The depression is still a struggle. Every once in a while I’ll get bursts of energy but I won’t necessarily go days or weeks in a hypomanic state. The last time I saw the doctor, his diagnosis was Bipolar II, with a big question mark over Bipolar I. The difference, from what I gathered, is that Bipolar I’s don’t think rationally and their manic states can last months. Bipolar IIs can at least think rationally and have some sense about consequences to our actions.

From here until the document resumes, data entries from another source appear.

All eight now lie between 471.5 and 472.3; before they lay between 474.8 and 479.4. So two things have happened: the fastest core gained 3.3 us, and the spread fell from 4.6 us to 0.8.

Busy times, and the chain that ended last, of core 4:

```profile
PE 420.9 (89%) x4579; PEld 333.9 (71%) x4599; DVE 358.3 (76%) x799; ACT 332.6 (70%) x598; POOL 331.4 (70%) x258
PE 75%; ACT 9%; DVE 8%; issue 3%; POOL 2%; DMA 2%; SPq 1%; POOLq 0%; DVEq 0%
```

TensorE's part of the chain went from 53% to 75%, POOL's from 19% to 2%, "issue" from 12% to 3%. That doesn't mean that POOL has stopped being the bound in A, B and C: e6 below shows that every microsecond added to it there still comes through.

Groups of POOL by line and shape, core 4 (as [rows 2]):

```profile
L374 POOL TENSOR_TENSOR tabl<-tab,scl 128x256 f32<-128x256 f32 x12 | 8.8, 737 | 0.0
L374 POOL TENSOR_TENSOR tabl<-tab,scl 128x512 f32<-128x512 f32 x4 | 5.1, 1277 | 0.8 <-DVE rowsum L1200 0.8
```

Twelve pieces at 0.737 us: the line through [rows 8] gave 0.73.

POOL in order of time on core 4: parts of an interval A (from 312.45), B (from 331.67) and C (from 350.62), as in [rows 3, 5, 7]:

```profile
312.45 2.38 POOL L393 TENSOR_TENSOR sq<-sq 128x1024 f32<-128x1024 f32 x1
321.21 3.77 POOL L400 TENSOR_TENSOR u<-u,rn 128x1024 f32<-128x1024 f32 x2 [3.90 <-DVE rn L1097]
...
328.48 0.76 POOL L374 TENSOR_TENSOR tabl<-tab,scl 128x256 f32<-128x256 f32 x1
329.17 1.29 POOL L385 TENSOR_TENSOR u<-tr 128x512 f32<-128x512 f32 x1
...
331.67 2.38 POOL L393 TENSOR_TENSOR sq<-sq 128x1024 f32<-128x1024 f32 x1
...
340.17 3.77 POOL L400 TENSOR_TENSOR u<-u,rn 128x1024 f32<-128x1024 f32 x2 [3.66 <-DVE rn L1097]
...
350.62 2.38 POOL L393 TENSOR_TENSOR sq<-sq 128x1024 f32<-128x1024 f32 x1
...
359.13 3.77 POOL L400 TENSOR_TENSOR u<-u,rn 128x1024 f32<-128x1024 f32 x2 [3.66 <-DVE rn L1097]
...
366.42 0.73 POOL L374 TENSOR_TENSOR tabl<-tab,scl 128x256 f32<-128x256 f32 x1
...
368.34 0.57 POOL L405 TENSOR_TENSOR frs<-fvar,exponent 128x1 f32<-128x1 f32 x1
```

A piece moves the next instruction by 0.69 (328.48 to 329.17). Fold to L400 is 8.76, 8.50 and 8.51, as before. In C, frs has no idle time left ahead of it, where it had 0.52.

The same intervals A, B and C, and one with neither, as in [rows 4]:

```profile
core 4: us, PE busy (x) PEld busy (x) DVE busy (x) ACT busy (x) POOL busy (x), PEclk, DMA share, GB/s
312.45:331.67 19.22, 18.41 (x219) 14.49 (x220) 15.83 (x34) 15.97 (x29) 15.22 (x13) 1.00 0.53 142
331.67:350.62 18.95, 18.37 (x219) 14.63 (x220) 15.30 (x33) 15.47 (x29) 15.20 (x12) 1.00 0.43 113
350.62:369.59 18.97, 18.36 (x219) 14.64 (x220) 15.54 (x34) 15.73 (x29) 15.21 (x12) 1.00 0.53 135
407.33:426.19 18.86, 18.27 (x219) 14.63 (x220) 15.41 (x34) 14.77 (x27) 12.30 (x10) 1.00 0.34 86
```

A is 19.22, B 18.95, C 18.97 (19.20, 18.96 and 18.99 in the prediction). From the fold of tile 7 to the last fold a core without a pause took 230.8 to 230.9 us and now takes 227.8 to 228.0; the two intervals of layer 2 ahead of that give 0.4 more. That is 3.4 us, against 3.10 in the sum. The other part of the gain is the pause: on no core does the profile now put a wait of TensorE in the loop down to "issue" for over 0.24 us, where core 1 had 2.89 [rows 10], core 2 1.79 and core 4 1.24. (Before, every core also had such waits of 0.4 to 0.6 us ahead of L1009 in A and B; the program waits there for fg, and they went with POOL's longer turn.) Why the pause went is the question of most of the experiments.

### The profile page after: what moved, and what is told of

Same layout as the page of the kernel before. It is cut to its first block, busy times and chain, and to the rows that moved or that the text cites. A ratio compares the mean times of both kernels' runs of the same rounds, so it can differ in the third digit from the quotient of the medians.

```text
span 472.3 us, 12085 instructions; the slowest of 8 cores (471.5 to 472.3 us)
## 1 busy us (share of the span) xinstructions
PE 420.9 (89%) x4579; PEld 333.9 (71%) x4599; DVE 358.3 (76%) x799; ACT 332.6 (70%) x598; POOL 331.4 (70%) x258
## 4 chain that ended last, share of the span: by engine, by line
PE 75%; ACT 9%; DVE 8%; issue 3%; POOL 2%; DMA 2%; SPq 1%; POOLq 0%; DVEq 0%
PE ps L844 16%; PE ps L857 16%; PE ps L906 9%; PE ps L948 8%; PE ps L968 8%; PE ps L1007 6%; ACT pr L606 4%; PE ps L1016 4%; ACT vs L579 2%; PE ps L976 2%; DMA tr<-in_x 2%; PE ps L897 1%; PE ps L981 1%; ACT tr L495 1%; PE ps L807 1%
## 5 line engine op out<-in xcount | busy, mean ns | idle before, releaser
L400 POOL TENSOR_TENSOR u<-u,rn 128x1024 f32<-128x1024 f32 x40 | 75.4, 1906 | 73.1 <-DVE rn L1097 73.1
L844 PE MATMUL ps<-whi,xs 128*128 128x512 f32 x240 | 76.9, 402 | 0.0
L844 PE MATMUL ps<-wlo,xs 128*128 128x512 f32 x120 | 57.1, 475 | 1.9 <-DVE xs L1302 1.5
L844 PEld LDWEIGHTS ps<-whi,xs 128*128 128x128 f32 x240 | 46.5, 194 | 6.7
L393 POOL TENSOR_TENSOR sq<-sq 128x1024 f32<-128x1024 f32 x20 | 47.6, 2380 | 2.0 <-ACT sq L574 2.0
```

You may wonder why I’m sharing this with all of you. Some of you may know or suspect already, and some of you could be complete strangers who don’t care one way or the other. I’ve been pretty open about my life on this blog. Hell, I changed the direction of my writing so it would be more personal.
My reasoning for that is the same reasoning that led me to write and post this. You can get WoW news and analysis anywhere. But this is me. This is who I am. And if there’s just one person out there who reads these types of posts and finds in them a kindred spirit, then I think I’ve done what I set out to do.
I’m bipolar. It’s not simple. It’s not nice. It’s not something I can turn away from and hope it just goes away. And yes, I have my bad days. Sometimes bad weeks. Sometimes even longer. But now that I know what it is, I know how to overcome it, or at the very least cope with it and get on with my life.